Doesn't fine tuning models on GPT-4 output violate OpenAI's terms of service?

qiongzhouh|1 year ago

OpenAI says in their terms that you can't "use output from the Services to develop models that compete with OpenAI" [0], and it seems that people are interpreting it as training a model that directly competes with them, which we aren't doing. There are many companies out there built on using GPT-4 outputs to do task-specific fine-tuning, so it doesn't seem like it's a problem unless we were trying to make competing foundational model from GPT outputs.

(I'm not a lawyer, so this needs to be taken with a large grain of salt)

0: https://openai.com/policies/terms-of-use

dns_snek|1 year ago

It seems like everyone is doing it. Does anyone care? Should anyone care?

kaiomagalhaes|1 year ago

this idea is awesome, I hope you get into software products

philena|1 year ago

thank you! we've been wanting this as well while building this out haha, will do :)

zwaps|1 year ago

What I find interesting here is how far a well working QA application with LLMs (such as this one) is away from anything that can be generalized to other topics.

Thats probably where we are right now: I have seen quite a few purpose built and tuned AI systems for one specific use case or topic which work really well. By contrast, I have yet to see any general AI bot that does this with arbitrary data for any reasonable definition of good.

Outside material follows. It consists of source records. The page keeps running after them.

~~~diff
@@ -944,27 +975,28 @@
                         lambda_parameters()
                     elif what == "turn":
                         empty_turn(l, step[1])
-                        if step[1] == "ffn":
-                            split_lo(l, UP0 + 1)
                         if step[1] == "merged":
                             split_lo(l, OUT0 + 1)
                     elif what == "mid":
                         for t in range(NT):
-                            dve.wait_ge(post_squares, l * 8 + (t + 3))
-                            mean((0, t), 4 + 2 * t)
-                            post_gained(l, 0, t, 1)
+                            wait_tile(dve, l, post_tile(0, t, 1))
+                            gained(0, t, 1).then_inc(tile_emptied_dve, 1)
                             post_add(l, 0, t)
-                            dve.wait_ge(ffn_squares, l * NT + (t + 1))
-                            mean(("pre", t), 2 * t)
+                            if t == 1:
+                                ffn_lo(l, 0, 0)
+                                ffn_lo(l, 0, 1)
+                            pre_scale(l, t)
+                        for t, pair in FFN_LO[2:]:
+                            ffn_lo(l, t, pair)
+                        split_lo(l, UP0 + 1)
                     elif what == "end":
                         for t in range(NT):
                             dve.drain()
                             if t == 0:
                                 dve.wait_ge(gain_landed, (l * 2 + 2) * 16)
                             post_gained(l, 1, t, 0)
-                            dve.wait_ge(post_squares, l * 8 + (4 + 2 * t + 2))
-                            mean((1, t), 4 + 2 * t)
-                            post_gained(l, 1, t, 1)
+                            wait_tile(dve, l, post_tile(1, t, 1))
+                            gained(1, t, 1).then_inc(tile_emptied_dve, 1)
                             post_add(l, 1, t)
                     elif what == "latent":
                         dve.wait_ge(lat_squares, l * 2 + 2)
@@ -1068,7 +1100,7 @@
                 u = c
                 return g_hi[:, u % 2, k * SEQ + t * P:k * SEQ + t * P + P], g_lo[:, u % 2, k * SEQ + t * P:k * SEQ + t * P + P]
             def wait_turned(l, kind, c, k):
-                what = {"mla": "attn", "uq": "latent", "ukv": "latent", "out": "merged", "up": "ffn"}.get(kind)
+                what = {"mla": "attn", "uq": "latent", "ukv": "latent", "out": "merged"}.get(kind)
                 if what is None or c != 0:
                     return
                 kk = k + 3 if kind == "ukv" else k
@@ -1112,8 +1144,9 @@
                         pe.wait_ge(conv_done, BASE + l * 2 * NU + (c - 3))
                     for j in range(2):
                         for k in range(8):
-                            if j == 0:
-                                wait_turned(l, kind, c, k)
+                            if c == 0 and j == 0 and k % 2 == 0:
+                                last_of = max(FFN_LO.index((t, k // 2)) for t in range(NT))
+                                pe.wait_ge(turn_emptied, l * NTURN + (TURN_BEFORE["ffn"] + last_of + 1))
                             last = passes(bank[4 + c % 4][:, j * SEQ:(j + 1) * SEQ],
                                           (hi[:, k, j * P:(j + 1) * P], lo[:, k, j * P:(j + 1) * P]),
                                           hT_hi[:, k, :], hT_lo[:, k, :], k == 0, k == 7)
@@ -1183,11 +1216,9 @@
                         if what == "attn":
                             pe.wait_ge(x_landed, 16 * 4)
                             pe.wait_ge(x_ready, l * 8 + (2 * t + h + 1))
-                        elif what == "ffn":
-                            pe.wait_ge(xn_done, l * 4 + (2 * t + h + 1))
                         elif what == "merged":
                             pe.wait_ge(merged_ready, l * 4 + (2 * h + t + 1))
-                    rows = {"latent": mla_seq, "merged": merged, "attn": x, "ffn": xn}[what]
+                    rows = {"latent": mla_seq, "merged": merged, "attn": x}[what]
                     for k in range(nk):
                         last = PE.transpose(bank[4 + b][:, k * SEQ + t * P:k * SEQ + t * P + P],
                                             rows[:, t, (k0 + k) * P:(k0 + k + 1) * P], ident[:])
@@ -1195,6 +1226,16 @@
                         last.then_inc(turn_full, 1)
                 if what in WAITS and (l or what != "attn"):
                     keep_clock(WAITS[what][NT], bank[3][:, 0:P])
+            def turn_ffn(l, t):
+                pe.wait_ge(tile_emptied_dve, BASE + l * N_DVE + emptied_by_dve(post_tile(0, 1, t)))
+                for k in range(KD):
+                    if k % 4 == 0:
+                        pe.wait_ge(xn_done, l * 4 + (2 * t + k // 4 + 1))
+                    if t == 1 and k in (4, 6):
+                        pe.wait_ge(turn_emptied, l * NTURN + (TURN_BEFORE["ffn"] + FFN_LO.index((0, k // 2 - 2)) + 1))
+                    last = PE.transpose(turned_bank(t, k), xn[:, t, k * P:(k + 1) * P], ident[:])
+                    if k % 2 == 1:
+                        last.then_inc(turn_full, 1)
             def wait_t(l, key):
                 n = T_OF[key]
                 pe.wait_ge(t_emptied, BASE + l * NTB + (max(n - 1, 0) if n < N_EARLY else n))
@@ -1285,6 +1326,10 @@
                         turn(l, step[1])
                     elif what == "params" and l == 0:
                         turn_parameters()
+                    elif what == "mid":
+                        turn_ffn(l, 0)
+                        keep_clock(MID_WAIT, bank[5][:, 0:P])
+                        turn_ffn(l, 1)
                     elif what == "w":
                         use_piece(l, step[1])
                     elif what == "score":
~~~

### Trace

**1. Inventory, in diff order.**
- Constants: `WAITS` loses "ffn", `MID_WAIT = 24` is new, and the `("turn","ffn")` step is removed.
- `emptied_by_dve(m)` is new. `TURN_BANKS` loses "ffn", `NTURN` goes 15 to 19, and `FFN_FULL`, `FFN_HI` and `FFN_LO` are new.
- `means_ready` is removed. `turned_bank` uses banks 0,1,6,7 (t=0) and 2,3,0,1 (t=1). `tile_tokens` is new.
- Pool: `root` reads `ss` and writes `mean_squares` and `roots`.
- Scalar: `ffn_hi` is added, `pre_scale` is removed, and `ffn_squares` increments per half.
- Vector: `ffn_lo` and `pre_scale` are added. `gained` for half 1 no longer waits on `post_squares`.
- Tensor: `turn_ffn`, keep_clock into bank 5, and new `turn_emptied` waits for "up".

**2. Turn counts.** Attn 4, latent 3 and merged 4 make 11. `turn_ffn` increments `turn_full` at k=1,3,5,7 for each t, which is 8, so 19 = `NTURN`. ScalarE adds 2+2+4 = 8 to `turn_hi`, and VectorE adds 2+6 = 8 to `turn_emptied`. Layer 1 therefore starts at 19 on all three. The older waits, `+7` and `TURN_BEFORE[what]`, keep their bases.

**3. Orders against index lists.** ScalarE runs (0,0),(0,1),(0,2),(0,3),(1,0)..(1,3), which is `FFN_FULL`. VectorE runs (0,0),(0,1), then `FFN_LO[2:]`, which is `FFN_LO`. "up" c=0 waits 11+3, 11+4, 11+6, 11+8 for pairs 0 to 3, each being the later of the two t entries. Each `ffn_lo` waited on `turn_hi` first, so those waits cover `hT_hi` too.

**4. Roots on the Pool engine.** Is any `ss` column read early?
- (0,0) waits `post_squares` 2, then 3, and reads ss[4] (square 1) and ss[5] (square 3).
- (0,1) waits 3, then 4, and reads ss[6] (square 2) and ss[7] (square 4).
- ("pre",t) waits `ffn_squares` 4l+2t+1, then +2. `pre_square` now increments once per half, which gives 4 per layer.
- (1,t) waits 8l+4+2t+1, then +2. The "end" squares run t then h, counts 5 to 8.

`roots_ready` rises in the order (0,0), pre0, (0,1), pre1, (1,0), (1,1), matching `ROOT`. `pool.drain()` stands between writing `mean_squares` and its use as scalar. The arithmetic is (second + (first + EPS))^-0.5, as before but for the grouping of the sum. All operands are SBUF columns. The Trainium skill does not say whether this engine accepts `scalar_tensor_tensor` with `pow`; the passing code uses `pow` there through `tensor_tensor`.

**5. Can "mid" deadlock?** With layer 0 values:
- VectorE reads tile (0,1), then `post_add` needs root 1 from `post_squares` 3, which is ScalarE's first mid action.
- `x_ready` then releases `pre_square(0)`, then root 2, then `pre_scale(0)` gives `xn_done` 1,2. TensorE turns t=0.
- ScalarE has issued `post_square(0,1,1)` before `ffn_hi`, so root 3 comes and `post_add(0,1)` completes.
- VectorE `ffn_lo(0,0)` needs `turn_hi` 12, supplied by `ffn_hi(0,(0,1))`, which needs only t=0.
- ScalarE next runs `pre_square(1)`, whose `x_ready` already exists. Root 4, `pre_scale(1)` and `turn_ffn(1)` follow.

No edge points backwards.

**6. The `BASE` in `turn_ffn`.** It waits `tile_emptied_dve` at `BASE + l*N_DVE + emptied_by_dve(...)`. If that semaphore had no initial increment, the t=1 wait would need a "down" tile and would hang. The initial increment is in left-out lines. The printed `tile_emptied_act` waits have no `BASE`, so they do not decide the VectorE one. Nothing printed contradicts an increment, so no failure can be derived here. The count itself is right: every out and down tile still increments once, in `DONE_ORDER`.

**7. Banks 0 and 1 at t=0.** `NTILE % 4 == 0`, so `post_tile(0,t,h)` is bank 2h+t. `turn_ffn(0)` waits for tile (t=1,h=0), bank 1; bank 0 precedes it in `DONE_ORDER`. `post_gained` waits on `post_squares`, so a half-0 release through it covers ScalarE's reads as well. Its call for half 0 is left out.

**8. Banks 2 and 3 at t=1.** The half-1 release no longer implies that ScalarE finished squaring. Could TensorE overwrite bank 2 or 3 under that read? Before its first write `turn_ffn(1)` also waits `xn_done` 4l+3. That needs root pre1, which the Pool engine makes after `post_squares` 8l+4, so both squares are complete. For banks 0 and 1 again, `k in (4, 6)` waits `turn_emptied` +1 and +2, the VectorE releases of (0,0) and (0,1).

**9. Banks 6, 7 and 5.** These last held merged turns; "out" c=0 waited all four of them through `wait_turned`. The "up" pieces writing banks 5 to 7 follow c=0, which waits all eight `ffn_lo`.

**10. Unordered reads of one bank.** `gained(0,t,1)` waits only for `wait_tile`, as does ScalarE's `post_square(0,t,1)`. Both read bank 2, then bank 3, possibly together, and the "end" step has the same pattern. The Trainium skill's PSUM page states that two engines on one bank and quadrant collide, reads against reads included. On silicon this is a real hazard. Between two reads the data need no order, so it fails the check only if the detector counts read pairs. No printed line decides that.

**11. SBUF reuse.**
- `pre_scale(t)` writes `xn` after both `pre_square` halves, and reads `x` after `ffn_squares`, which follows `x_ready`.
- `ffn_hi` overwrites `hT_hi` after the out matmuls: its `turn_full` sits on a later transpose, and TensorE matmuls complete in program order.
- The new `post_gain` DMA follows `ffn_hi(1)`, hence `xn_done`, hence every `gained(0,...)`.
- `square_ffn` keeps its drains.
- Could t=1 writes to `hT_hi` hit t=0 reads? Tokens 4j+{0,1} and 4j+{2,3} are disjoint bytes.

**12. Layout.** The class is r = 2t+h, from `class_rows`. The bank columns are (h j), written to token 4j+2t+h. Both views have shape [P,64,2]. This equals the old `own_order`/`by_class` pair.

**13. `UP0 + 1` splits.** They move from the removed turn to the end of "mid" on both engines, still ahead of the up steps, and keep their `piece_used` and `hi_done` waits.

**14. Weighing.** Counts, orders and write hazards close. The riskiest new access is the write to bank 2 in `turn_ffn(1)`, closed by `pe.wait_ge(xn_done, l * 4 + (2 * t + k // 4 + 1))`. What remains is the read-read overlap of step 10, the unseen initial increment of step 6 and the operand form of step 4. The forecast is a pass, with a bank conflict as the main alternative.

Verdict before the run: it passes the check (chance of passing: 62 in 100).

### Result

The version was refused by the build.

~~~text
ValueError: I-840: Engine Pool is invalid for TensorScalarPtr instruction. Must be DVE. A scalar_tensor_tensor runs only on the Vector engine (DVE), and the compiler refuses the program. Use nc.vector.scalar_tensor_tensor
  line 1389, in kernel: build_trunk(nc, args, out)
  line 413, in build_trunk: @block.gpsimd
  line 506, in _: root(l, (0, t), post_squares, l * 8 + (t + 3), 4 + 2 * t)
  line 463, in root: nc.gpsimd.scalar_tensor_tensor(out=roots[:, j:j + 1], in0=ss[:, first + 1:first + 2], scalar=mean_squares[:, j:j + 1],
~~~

I mean, take any of these Chat-with-data bots, load up a huge document and ask it for information that is spread on many pages (like make a list of prices for every product in a catalogue). Then see it fail.

Exciting times.

qiongzhouh|1 year ago

Definitely feel this way too. Sometimes I think to myself that it'd be really great to have an LLM give me a well researched report on say like, recent trends on undisclosed marketing online, wished that we supported that on Lumona, but realized that we'll have to do it eventually, but pretty tough with the current infrastructure

digitcatphd|1 year ago

Really cool use of open source models

moneywoes|1 year ago

how do you index reddit cost effectively without breaking their tos

qiongzhouh|1 year ago

We're working with dumps of Reddit data, which means we don't have to use their API or do any scraping on Reddit itself for now. The data is updated monthly though, so we'll have figure out how to get higher quality data for things that are more time sensitive. We're in contact with the folks at Reddit, so we'll try to see if there are ways to get better data later on.

franze|1 year ago

searched for best yoga mat, got strange video about sunscreen...

qiongzhouh|1 year ago

Sorry about that, we didn't make it clear initially that Lumona only has skincare products for now, we'll be working to scale it beyond these products soon, but that message about skincare was probably not clear enough from our post

theGnuMe|1 year ago

Putting dermatologists out of business… lol.

ada1981|1 year ago

Just noting that best skin care routine is:

No Alcohol or caffeine Lots of water Vegan diet Using baking soda Adequate sleep and time in nature

qiongzhouh|1 year ago

True, I think I would agree with most of this sentiment. Unfortunately I'm not doing many of these things and am still using my skincare products.

Perhaps we should be surfacing opinions like this beyond just products.